Metaprogramming is the process of creating metaprograms. Typically, programs read input data, process that data, and output some data. Metaprograms read another program, alter it, and then re-return the modified program. Metalanguage is the language to create metaprograms.
The AI known as Skynet becomes sentient in James Cameron’s blockbuster movie The Terminator and starts a full-scale war against humans. This event, referred to as J-Day, takes place on June 18, 2021, in one of the franchise’s numerous incarnations. The movie accurately depicted how interconnectedness and intelligent systems will grow to be essential to our way of life, even if complete sentience and general intelligence are still theoretical concepts in computer science.
What, though, is sentience?
That is a challenging topic that philosophy has been attempting to answer for hundreds of years. One that science has not even been able to address fully. Most people would agree that any sentience that resembles a human will, at the very least, allow for self-awareness and self-actualization.
For instance, I can examine how I view the world and consider my prejudices. I can alter my mental patterns and, as a result, my view on life if I work hard enough. A third party, such as an engineer or software developer, must rewrite the code to modify the software. At least, that is how it has been up until now, but self-writing software is not as far off as one may believe.
Metaprogramming: What Is It?
Through the metaprogramming approach, a program may read, analyze, and alter other programs as well as itself by treating them as data.
It is a program that writes other programs, in other words. The idea is not very novel, despite how absurd it may seem. For instance, I could create a script that scans my code and flags every line that needs an indent; I could even configure it to do so automatically.
Metaprogramming has existed at least since the 1970s. So why bring it up now?
As we have previously said, current CPUs and GPUs have seen an enormous increase in processing power and speed over the past two decades, contributing significantly to the exponential rise of artificial intelligence. We already have all the necessary components for a new paradigm in metaprogramming. Consider a repository of open-source software with hundreds of millions of lines of code. Imagine software that collects all that code, uses natural language processing to understand the comments, and then feeds that information to a machine learning algorithm that learns to anticipate the following line of code based on the last lines of code. Add intriguing advancements in inferential algorithms, extensive data, and data collection.
It resembles a chatbot or generative language algorithm that predicts the following step in a logical sequence using information from the past.
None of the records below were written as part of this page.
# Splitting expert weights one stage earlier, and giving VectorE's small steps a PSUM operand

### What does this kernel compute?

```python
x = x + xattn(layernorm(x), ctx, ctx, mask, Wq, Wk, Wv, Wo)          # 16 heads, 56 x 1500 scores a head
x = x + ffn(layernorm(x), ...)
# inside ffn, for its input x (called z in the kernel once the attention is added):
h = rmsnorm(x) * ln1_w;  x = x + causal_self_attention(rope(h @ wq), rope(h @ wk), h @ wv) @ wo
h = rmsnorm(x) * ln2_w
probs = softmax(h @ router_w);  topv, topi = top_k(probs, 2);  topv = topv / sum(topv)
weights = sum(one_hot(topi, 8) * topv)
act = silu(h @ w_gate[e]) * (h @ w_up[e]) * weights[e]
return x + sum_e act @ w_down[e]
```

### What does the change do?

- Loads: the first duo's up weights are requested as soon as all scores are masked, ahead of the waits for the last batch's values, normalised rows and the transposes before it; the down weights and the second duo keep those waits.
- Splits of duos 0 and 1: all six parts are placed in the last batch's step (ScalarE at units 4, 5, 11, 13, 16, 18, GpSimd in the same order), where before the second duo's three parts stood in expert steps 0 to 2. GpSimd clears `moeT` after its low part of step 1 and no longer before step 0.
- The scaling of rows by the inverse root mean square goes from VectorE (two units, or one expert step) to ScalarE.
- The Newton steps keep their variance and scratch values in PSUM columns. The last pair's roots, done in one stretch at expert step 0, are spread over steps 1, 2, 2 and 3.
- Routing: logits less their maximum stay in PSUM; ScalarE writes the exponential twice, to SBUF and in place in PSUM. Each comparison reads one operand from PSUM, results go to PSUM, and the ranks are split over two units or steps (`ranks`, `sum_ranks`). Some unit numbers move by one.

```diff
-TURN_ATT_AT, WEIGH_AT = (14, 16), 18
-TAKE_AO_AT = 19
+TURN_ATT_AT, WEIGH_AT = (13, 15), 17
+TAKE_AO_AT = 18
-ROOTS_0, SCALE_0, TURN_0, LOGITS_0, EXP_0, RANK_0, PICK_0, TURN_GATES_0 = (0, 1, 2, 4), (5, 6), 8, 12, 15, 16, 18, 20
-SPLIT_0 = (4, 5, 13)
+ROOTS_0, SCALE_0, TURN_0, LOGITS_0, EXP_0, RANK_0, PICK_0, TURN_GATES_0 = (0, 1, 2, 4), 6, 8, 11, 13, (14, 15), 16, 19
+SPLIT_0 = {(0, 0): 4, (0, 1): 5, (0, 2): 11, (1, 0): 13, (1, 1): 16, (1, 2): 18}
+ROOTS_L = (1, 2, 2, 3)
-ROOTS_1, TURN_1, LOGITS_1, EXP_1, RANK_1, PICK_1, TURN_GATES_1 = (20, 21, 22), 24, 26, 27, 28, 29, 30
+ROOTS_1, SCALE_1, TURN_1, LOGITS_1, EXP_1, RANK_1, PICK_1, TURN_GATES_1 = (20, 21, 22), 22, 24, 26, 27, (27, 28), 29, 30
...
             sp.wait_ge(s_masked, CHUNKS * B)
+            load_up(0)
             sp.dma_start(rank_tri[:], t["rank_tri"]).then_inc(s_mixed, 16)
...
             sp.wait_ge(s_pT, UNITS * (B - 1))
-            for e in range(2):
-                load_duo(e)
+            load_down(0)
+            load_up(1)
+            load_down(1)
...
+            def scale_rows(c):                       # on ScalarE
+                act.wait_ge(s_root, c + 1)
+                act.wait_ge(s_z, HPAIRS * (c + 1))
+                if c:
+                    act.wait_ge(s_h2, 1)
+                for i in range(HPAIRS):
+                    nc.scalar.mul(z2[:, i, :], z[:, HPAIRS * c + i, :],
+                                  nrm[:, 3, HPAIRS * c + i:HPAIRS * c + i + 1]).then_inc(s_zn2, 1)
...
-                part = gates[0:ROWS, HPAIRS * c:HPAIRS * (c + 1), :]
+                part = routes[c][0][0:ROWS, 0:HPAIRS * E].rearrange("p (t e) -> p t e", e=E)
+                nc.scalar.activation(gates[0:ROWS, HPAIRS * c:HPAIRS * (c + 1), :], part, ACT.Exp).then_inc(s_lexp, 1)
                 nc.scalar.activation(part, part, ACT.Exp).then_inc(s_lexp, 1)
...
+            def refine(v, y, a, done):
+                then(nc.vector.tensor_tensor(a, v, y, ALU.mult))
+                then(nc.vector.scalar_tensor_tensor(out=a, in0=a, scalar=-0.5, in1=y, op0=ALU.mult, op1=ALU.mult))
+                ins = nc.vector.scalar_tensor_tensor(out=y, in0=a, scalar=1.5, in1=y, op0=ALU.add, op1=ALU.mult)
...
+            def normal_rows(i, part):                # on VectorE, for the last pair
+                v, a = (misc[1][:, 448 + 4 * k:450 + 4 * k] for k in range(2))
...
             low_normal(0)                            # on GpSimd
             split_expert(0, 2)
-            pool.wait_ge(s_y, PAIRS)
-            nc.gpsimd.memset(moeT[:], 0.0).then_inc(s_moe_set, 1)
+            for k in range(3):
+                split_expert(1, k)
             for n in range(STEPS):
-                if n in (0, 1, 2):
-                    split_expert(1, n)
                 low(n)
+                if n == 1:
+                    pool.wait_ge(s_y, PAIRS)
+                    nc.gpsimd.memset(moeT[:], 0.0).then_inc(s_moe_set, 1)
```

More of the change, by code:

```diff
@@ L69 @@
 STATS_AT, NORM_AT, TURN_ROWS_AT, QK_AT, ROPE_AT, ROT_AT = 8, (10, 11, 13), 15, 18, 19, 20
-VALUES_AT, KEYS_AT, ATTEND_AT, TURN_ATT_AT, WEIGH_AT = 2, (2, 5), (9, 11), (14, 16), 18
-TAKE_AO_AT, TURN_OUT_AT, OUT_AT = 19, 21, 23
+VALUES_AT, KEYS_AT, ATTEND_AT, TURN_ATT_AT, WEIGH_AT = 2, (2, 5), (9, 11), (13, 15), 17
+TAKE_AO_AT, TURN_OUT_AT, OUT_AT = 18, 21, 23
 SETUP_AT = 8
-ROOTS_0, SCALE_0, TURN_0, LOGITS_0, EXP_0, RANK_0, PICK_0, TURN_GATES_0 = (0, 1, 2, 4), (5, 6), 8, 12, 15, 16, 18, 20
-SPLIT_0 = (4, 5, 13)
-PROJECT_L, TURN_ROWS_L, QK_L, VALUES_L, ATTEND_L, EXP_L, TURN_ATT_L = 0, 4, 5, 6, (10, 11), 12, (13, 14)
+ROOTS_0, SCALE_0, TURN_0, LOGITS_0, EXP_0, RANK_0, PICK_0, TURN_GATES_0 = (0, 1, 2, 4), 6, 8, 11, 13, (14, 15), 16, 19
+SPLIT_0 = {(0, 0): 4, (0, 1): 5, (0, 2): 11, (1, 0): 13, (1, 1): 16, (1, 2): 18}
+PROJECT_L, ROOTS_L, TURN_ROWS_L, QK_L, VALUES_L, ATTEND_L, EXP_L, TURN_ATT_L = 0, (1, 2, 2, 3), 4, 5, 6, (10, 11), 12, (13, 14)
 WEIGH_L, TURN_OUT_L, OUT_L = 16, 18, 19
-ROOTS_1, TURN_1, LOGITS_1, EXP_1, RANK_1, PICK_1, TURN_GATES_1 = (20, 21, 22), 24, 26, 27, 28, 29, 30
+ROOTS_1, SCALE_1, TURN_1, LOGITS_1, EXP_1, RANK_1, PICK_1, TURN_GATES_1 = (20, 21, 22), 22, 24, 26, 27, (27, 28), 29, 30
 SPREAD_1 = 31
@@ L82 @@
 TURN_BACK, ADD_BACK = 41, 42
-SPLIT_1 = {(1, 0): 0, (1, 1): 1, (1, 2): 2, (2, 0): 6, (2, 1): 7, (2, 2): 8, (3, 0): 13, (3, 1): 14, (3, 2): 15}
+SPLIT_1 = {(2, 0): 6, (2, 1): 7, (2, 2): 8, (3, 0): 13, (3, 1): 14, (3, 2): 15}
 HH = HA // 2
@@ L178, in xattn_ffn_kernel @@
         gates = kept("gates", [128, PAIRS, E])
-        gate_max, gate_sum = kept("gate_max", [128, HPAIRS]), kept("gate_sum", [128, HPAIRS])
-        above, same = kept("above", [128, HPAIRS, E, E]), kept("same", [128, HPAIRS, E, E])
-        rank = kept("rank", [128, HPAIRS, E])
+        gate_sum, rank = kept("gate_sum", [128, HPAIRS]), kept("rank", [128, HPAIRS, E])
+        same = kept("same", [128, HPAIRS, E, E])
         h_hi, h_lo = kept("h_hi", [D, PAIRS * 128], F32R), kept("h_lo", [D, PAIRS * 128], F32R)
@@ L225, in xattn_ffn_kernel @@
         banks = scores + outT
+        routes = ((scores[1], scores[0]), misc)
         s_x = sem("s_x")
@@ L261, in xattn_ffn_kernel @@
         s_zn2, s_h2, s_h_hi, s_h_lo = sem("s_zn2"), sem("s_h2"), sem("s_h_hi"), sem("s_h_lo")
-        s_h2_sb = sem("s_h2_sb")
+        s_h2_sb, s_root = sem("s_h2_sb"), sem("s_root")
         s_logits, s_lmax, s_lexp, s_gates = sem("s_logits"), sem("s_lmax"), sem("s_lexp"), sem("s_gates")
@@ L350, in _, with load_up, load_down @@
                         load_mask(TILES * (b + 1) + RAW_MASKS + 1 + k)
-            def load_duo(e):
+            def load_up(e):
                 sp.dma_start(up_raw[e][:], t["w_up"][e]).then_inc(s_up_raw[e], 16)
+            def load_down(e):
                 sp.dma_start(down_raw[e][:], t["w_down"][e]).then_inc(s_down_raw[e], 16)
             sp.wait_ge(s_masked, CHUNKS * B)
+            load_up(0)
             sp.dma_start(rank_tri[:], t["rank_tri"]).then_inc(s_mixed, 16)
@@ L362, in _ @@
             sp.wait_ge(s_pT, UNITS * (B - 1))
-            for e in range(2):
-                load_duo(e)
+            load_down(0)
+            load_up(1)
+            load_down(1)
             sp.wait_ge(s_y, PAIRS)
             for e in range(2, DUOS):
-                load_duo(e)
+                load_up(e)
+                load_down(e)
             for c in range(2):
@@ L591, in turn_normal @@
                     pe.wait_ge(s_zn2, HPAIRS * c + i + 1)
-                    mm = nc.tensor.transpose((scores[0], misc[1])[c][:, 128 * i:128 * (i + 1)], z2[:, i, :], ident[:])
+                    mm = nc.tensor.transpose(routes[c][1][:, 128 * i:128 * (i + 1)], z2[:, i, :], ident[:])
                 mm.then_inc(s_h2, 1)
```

There are already programs like this. They go by names like Github Copilot, IntelliCode, SecondMate, Tabnine, and many others. These all promise an AI assistant to create safe code and assist software engineers in solving challenging problems. Some of them are paid, and others are open source. Is this a good thing, though?
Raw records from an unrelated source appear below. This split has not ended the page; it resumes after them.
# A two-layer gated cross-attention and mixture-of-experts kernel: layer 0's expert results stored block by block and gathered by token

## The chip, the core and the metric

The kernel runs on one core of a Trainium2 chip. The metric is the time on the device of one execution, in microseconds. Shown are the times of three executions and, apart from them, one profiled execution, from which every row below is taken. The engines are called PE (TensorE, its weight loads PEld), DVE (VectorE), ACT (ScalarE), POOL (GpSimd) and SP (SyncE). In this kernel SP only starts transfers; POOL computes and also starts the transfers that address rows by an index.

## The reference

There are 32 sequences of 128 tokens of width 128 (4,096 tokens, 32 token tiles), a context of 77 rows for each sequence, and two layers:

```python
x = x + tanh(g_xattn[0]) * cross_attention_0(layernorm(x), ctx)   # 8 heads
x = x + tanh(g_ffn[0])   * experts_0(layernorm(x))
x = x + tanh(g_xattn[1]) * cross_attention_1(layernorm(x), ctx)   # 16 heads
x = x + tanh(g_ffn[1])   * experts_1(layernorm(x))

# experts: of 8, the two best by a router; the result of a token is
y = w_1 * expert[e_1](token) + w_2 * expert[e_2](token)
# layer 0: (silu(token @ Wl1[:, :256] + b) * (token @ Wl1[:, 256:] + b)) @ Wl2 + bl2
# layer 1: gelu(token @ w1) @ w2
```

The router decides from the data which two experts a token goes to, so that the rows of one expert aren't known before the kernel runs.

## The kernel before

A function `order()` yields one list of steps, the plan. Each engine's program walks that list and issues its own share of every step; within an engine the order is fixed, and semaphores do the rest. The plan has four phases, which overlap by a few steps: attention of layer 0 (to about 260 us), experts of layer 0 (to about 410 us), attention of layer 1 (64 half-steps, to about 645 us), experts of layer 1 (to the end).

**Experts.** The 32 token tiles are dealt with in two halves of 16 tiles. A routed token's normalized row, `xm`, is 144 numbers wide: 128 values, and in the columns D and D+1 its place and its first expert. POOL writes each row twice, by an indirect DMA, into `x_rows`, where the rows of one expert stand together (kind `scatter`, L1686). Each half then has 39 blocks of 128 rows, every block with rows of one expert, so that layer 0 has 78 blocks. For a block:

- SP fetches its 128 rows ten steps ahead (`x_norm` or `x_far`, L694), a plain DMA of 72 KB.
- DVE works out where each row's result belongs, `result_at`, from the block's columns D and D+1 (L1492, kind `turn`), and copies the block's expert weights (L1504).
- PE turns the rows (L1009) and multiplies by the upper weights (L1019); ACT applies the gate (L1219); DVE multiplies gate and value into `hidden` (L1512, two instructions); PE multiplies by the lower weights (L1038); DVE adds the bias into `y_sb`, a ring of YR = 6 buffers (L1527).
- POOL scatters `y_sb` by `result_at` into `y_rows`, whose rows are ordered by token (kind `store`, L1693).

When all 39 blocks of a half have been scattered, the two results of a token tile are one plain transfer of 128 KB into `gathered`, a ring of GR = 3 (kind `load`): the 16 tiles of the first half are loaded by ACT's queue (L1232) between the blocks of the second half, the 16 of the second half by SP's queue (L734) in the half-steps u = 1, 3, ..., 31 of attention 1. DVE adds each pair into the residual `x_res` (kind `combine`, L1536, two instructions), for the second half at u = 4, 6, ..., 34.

What advantages does metaprogramming offer?
Metaprogramming offers several advantages:
Extensible: Since code is handled as data, extending applications is simple. You may add metadata to add code.
Performance: Everything is concatenated into a string and performed rather than having variables in memory and transferring them around. Abstractions are possible by metaprogramming with no performance cost. Pushing calculations from runtime to compile time may be possible with it.
Programmers may tune programs to specific architectures with the aid of metaprograms. Programs with specialized efficiency perform better than those with generic inefficiency.
Less Code: Over time, metaprogramming automates code writing and lowers manual labor. The usage of macros (such as those found in C or C++) speeds up development and encourages code reuse. Recurring code patterns can be abstracted and reused even when functions, generics, or classes cannot do so.
Correctness: We do not want to manually translate code from a high-level language to machine code or bytecode. Manual processes make it simple to add mistakes. Metaprograms assist with such time-consuming yet essential activities.
Reasoning: Metaprograms like flow analyzers and type checkers aid in learning program characteristics, validating behavior, and enhancing performance.
What are some of the difficulties or drawbacks?
There are a lot of unresolved issues in both theories and practices of metaprogramming. Metaprogramming using C++ templates is not appealing. For metaprogramming, Scala has to redesign its implementation completely. MetaOcaml has keyboarding issues. There is no standard nomenclature. There is no mature tooling. For instance, debugging metaprograms is challenging.
Strings from unreliable sources might result in unsafe code when executed as code. Languages, however, could offer some assistance to make it safer. For metaprogramming, for instance, decorators in Python are more secure than strings.
Writing code as strings makes it harder to read and increases the chance of problems. With strings, numerous regular expressions are used. Unexpected results may appear when strings cannot be digested owing to a programming fault. For novices, metaprogramming gets harder.
It will be challenging for someone who doesn’t grasp the language structures to comprehend other people’s metaprograms, such as macros in Lisp.